2 cups uruchi mai (white rice)
or haiga mai (half polished brown rice)
2 1/3 cups water


2 cups genmai
2 1/2 cups water


Preparing white and half-polished brown rice

You can use any pot to make rice, but a heavy steel or aluminum pot with a heavy lid works best. Put the dry rice in the pot, and fill it with halfway with water. Wash the rice in several changes of water until the milky white water becomes clear. (However, if you are cooking half polished rice, don't wash it too vigorously, or the vital nutrients will be lost.) Cover with water and bring to a boil. The amount of water should cover the rice to the first line of the tip of your index finger, or a little less than one inch. Cover the pot and lower the heat to a simmer for approximately 20 minutes. Turn the heat off, but keep the lid on to continue steaming until dinner is ready to be served.

A rice cooker makes life considerably easier. When I get home from work, the first thing I do is to wash the rice directly in the pan of the rice cooker, put it in the rice cooker, put the water up to the designated line, and turn it on. It takes about 30 minutes, and is kept hot until the rest of the meal is ready. It couldn't be simpler. Look for cookers with automatic timers and sensors that adjust to different kinds of rice. It is important to always use the measuring cup that comes with the rice cooker. It is not one cup, but is slightly less than 3/4 of a cup. The amounts to the left use a standard cup.

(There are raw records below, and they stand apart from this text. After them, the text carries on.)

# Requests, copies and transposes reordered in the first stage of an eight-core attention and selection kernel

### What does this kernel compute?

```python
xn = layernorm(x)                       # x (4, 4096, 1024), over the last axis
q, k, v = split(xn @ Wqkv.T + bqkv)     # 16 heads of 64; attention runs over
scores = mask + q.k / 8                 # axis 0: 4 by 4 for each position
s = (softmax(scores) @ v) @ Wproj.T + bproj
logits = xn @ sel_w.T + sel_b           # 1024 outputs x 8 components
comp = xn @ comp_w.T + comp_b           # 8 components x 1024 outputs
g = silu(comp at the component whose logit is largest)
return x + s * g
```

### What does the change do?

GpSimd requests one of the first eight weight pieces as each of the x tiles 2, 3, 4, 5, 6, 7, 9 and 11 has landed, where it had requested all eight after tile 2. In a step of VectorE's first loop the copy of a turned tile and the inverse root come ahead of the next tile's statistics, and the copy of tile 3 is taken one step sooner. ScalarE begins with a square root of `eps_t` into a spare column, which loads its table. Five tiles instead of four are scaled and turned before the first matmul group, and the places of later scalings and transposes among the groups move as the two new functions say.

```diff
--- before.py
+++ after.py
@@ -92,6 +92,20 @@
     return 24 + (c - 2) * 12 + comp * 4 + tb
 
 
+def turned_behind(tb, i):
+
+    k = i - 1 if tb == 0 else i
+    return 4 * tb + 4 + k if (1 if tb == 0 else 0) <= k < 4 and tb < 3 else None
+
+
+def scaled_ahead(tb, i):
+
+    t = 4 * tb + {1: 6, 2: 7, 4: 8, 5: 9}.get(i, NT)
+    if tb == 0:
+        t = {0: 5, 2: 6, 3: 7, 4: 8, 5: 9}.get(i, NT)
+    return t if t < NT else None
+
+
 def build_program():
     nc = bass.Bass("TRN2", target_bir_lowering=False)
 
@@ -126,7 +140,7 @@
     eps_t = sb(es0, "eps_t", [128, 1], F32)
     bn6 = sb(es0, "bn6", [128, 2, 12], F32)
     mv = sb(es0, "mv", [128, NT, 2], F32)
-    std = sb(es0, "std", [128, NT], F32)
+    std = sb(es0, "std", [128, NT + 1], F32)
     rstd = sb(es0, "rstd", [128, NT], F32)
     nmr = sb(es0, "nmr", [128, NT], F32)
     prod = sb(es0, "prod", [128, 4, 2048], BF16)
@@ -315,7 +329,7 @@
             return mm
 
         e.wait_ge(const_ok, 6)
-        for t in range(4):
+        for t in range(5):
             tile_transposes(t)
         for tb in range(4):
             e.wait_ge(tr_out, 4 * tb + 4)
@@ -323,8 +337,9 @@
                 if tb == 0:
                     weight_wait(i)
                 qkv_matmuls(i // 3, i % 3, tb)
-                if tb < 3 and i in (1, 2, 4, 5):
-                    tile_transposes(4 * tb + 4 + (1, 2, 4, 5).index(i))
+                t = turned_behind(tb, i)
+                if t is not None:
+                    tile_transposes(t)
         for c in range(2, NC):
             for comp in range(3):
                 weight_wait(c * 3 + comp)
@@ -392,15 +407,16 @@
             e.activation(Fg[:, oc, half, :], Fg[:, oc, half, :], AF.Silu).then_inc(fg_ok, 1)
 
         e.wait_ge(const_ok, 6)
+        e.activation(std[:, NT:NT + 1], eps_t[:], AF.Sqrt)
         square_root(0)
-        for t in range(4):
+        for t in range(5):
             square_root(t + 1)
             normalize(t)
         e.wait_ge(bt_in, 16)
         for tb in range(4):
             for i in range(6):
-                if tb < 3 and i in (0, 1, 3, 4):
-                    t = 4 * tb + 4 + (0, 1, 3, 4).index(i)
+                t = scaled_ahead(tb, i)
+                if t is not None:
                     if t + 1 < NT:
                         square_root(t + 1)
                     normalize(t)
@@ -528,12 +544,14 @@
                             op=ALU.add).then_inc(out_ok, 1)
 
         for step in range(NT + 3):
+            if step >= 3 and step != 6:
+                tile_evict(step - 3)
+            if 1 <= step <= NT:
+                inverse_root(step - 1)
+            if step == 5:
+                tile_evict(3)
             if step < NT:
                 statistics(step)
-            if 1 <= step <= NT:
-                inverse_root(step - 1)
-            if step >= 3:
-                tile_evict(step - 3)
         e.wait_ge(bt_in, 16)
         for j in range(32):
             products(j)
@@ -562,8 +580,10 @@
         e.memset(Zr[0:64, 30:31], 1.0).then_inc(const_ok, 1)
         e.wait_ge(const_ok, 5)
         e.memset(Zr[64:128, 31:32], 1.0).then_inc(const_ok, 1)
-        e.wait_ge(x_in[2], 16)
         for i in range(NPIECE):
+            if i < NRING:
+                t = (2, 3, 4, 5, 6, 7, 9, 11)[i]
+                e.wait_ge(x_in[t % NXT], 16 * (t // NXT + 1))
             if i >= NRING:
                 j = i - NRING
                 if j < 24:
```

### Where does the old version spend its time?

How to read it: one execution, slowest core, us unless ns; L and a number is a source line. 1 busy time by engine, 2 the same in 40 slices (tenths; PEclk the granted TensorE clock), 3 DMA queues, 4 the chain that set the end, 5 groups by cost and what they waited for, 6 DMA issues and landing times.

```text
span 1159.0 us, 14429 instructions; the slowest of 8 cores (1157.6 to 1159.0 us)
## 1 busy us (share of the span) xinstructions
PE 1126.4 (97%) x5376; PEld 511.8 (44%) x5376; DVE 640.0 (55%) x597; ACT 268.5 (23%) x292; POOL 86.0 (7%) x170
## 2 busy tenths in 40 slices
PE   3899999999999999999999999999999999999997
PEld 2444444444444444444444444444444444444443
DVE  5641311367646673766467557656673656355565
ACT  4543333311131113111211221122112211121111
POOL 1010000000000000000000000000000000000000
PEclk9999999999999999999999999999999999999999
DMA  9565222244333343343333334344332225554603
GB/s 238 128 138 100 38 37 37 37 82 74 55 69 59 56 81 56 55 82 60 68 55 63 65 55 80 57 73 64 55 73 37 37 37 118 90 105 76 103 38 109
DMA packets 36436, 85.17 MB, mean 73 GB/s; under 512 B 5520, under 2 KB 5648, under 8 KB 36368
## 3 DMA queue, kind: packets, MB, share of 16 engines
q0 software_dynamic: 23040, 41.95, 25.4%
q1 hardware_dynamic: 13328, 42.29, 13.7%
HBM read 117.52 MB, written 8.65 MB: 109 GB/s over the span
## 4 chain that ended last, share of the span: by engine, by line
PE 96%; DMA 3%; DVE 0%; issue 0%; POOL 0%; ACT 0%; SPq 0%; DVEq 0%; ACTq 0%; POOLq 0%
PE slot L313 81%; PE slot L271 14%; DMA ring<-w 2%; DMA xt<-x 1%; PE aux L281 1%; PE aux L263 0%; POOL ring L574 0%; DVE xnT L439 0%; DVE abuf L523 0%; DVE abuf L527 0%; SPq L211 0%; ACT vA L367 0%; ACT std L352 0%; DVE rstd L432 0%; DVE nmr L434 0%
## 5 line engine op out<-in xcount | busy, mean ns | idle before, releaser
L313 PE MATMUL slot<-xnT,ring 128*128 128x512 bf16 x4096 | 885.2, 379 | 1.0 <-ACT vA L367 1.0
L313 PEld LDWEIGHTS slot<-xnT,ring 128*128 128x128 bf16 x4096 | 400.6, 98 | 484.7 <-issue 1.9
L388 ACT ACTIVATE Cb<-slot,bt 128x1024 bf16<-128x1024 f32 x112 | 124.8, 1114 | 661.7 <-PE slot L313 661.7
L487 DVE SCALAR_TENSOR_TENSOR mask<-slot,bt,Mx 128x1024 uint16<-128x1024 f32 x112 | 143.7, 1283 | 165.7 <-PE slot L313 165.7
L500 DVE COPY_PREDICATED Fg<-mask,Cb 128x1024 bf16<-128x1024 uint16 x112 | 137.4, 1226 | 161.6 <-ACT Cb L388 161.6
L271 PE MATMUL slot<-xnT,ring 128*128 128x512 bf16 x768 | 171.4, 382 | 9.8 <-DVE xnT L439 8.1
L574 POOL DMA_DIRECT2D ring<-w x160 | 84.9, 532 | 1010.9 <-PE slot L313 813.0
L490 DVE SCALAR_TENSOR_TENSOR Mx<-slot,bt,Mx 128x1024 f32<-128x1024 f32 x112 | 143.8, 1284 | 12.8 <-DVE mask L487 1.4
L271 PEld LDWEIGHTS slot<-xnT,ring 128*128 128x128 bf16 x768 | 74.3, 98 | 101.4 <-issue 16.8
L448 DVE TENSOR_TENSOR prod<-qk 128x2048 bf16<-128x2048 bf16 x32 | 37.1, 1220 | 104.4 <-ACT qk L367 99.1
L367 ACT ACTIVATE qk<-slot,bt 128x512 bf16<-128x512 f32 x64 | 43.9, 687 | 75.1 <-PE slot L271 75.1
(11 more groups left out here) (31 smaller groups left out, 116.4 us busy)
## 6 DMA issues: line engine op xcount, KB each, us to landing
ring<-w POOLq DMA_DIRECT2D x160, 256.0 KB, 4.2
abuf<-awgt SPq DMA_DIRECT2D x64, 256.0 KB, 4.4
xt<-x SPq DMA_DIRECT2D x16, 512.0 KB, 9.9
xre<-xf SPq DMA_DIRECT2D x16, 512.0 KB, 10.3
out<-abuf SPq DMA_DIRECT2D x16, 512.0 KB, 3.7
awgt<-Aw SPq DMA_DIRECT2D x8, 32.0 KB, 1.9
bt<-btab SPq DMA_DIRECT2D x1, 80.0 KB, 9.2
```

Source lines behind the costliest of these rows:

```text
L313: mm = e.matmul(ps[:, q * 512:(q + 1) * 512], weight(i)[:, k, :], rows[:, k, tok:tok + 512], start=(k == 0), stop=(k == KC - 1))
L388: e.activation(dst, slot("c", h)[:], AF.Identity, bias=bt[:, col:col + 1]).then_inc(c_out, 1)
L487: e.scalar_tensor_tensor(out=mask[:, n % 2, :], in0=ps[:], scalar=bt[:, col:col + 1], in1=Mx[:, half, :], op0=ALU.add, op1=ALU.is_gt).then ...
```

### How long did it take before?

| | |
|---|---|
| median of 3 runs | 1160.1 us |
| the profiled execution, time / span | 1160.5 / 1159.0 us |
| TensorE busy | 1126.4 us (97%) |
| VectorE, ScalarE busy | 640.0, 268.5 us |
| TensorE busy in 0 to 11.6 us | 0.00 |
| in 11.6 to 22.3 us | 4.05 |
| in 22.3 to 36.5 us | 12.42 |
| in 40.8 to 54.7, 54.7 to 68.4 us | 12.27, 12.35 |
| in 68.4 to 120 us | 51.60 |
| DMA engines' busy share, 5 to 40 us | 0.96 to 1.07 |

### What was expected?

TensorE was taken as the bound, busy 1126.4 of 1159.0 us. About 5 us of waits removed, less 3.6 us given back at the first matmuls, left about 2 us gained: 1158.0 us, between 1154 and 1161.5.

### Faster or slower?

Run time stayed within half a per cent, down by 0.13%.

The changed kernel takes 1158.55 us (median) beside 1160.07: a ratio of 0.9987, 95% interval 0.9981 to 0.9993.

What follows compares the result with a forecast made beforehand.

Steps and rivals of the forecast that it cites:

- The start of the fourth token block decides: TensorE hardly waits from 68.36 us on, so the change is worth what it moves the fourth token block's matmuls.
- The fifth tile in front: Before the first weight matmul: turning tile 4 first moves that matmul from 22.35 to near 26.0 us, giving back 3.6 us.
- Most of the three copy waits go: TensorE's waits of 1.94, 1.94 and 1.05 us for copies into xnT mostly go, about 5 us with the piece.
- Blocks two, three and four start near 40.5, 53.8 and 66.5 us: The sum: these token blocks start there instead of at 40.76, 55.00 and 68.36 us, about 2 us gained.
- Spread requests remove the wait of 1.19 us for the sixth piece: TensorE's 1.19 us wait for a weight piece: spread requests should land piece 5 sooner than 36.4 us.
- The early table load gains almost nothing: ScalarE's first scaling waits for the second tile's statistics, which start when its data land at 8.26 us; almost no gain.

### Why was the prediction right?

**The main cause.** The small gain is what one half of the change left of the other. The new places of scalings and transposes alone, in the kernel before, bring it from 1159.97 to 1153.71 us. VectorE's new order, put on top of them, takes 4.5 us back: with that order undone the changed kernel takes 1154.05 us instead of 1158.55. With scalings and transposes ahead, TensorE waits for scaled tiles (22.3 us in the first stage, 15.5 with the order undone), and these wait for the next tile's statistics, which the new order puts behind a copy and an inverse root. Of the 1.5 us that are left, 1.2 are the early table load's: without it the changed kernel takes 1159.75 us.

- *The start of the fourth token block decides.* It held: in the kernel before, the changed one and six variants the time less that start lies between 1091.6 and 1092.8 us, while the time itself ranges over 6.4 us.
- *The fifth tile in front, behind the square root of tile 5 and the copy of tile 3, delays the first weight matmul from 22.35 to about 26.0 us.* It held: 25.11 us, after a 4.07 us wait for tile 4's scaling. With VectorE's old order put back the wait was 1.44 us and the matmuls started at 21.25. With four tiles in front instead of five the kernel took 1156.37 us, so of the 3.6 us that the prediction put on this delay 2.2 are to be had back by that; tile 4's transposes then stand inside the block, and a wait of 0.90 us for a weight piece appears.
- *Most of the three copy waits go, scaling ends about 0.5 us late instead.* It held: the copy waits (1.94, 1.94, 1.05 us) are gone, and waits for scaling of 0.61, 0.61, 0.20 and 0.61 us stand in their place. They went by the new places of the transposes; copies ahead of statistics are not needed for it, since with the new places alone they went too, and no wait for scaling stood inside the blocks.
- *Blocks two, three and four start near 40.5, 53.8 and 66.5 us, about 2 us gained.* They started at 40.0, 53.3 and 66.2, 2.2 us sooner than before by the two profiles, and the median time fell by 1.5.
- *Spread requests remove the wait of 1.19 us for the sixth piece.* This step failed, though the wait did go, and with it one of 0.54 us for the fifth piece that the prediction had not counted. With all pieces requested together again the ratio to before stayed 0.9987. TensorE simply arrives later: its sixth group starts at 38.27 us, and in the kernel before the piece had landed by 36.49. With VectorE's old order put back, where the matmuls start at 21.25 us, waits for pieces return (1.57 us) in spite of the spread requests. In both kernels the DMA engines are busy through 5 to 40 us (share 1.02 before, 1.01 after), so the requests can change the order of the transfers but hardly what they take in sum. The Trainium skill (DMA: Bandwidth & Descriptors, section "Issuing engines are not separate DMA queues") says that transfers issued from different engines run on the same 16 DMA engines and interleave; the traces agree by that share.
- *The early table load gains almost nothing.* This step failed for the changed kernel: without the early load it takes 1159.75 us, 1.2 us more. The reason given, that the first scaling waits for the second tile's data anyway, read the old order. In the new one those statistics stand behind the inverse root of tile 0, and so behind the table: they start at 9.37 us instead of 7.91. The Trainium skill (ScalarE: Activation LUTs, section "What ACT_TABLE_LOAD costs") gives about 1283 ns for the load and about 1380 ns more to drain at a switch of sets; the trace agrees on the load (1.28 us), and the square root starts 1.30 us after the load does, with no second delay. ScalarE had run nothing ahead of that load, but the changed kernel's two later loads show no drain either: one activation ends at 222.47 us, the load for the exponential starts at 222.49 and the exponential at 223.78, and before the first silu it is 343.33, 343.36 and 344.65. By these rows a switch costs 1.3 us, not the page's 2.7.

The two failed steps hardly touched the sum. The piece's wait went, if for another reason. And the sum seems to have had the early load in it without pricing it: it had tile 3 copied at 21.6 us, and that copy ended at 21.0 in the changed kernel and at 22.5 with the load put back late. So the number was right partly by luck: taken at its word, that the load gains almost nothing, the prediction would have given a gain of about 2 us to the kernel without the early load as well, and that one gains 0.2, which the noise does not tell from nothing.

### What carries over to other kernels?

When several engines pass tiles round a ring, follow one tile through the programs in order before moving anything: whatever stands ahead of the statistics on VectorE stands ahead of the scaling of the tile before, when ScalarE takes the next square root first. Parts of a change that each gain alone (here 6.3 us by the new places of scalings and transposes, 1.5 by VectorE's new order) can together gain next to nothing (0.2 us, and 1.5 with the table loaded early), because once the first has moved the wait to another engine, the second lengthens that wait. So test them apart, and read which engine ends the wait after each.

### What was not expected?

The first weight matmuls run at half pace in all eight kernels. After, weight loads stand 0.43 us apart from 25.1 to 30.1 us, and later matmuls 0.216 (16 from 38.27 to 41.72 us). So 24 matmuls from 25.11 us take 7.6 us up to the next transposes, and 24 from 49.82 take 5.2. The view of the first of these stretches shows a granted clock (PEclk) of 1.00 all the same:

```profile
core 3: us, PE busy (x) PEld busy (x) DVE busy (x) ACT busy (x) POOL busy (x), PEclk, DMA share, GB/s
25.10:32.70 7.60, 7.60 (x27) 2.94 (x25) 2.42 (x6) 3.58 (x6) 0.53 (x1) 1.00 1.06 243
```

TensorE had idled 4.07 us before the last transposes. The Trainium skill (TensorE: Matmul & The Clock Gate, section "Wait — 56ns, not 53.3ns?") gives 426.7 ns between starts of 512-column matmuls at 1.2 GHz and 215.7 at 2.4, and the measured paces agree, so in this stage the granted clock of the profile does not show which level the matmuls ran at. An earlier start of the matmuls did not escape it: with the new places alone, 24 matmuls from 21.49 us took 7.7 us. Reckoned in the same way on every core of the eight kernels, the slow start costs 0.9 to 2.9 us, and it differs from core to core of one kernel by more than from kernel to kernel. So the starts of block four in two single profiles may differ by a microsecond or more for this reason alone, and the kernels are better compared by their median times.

At times, I prefer using a ceramic donabe , especially for takikomi gohan, as it is actually faster and the nabe, being attractive, can be brought to the dining table. The thick ceramic walls retain heat well, and the rice comes out perfectly. Some people say it's even faster than a rice cooker, but I haven't timed it.

Preparing genmai

Cooking genmai is a little tricker. It has to be soaked for a long time, or cooked twice. This is quite easy to do in an electric rice cooker. After the rice is cooked, turn off the machine, unplug it (this resets the sensors) add a half cup of water, fluff the rice with a paddle, and turn it back on.If you like your rice a little hard, do not follow this last step.